-- DESCRIPTION OF THE TASK --
Begin at the line below that contains "x_dq = jnp.nan_to_num(x_int". Repeat it and all remaining lines of the records exactly.

-- RECORDED DATA --

== Segment start ==

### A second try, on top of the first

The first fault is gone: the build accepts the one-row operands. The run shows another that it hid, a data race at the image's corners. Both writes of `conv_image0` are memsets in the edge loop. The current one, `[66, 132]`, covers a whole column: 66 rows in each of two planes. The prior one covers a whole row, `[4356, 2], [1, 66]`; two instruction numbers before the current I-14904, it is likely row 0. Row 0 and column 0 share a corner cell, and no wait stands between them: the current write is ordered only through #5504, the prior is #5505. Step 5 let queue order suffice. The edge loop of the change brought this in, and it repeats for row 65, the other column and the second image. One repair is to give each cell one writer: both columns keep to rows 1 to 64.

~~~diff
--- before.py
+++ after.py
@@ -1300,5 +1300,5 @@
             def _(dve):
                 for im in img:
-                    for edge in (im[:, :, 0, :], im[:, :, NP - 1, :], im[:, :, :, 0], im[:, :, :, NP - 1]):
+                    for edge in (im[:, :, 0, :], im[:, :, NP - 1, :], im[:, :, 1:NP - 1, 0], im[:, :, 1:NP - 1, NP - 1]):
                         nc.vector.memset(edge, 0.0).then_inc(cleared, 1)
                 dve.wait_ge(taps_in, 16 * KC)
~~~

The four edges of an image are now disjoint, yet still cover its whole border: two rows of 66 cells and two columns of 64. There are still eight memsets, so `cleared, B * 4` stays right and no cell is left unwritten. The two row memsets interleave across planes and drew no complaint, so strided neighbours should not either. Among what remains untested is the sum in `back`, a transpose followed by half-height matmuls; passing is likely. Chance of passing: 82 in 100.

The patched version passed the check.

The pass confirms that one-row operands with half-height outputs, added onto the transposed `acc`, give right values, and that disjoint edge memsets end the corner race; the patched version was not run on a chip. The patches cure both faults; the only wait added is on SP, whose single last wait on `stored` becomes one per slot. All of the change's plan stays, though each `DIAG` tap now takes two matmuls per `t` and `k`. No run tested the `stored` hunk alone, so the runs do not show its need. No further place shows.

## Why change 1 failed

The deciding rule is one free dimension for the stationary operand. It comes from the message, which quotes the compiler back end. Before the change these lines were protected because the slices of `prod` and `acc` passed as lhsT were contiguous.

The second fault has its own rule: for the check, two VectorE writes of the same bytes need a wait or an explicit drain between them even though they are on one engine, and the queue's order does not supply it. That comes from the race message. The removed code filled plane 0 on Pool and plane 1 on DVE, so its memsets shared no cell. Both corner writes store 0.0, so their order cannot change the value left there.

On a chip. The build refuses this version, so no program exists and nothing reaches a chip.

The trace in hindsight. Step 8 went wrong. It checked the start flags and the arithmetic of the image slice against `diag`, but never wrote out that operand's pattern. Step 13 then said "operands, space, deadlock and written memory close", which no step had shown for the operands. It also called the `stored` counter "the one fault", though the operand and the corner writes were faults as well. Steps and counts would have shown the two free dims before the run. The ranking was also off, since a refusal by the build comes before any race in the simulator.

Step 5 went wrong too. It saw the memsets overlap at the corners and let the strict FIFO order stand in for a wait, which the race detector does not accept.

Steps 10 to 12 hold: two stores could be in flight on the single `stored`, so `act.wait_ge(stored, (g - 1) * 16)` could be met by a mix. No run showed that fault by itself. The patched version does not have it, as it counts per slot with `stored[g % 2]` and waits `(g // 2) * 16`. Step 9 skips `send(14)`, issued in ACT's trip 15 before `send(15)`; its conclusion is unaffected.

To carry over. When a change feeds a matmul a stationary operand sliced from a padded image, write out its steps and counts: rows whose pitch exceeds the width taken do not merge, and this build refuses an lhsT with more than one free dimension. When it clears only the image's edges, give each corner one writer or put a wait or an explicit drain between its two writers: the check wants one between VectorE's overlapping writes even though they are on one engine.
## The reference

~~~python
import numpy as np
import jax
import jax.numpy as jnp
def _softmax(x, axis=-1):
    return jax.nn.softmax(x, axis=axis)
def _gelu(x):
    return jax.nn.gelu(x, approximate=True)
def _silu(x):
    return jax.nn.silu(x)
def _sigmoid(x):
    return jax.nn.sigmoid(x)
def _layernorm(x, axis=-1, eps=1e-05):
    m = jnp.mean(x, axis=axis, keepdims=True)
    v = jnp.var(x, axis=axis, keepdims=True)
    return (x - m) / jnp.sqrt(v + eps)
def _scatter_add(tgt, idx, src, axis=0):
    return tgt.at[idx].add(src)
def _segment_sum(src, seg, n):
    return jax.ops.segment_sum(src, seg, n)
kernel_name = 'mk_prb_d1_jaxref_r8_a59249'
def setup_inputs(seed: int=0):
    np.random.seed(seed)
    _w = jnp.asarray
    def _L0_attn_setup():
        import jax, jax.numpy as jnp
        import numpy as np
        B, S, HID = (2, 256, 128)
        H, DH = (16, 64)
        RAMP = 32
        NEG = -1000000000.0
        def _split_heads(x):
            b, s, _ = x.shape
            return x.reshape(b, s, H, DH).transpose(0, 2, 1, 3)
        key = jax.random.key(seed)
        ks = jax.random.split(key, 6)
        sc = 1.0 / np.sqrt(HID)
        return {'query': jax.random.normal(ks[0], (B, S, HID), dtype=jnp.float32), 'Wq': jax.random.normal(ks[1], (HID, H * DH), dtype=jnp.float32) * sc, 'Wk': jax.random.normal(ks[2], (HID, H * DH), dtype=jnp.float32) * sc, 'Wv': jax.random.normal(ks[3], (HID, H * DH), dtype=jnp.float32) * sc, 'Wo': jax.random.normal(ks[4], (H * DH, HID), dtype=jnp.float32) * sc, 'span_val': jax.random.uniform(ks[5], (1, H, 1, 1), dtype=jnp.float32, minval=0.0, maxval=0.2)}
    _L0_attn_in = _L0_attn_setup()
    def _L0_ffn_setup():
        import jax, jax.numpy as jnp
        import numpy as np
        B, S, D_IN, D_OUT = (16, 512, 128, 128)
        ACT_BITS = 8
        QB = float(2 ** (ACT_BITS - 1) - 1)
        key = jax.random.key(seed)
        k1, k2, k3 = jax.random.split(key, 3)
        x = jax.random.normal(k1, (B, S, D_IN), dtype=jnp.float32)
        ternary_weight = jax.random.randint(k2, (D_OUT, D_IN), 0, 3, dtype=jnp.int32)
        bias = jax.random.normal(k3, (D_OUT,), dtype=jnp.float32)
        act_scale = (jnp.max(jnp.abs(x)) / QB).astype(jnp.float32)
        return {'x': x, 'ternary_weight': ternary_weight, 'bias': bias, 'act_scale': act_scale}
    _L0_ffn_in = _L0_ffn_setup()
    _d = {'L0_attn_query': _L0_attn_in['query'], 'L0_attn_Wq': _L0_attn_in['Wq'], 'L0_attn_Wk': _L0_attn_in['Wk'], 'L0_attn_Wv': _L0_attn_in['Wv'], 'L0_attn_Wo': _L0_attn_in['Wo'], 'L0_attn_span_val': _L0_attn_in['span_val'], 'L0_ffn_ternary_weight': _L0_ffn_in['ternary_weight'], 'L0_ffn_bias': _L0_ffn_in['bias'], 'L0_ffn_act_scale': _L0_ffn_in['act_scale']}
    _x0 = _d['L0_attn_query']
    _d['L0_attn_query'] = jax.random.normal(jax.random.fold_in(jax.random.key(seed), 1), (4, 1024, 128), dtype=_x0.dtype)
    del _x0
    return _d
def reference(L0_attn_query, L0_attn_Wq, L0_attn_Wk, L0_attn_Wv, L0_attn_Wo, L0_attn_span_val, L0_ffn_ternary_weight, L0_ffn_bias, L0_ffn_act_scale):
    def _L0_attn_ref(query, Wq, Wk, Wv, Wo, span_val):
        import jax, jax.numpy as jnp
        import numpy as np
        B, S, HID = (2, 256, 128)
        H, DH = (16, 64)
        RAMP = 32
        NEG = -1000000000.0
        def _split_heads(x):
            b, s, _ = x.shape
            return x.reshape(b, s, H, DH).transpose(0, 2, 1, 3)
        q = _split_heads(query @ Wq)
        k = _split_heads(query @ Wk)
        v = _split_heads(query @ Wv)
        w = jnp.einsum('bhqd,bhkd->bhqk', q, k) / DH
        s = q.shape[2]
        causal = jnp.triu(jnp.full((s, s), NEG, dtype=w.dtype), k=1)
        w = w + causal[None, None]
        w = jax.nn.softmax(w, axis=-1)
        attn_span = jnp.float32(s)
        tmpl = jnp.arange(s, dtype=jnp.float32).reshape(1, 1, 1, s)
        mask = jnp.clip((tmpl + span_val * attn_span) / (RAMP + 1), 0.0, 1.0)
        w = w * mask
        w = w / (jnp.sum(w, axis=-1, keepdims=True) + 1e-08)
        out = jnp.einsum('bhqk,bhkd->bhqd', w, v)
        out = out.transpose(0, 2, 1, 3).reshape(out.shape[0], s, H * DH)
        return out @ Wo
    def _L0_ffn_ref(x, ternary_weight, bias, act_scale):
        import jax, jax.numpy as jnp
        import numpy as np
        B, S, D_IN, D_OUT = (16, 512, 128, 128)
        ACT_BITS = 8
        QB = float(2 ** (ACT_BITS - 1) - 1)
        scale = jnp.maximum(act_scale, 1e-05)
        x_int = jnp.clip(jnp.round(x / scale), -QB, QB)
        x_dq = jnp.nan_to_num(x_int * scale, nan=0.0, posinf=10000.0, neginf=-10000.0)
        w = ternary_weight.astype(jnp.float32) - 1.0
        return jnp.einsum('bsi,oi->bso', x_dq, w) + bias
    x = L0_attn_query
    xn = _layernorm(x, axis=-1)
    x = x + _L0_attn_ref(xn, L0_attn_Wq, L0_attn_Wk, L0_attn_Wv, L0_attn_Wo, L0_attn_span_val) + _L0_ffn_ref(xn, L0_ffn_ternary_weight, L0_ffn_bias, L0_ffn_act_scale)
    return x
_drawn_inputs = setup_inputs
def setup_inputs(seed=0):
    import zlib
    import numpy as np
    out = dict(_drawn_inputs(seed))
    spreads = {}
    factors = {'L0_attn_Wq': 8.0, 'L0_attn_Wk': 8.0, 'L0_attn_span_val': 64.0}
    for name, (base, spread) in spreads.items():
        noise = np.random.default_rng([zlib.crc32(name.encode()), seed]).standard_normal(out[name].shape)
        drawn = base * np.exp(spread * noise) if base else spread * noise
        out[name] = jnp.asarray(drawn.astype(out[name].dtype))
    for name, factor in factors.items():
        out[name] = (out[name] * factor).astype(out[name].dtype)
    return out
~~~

== Segment end ==

-- RESULT --
        x_dq = jnp.nan_to_num(x_int * scale, nan=0.0, posinf=10000.0, neginf=-10000.0)
        w = ternary_weight.astype(jnp.float32) - 1.0
        return jnp.einsum('bsi,oi->bso', x_dq, w) + bias
    x = L0_attn_query
    xn = _layernorm(x, axis=-1)
    x = x + _L0_attn_ref(xn, L0_attn_Wq, L0_attn_Wk, L0_attn_Wv, L0_attn_Wo, L0_attn_span_val) + _L0_ffn_ref(xn, L0_ffn_ternary_weight, L0_ffn_bias, L0_ffn_act_scale)
    return x
_drawn_inputs = setup_inputs
def setup_inputs(seed=0):
    import zlib
    import numpy as np
    out = dict(_drawn_inputs(seed))
    spreads = {}
    factors = {'L0_attn_Wq': 8.0, 'L0_attn_Wk': 8.0, 'L0_attn_span_val': 64.0}
    for name, (base, spread) in spreads.items():
        noise = np.random.default_rng([zlib.crc32(name.encode()), seed]).standard_normal(out[name].shape)
        drawn = base * np.exp(spread * noise) if base else spread * noise
        out[name] = jnp.asarray(drawn.astype(out[name].dtype))
    for name, factor in factors.items():
        out[name] = (out[name] * factor).astype(out[name].dtype)
    return out
~~~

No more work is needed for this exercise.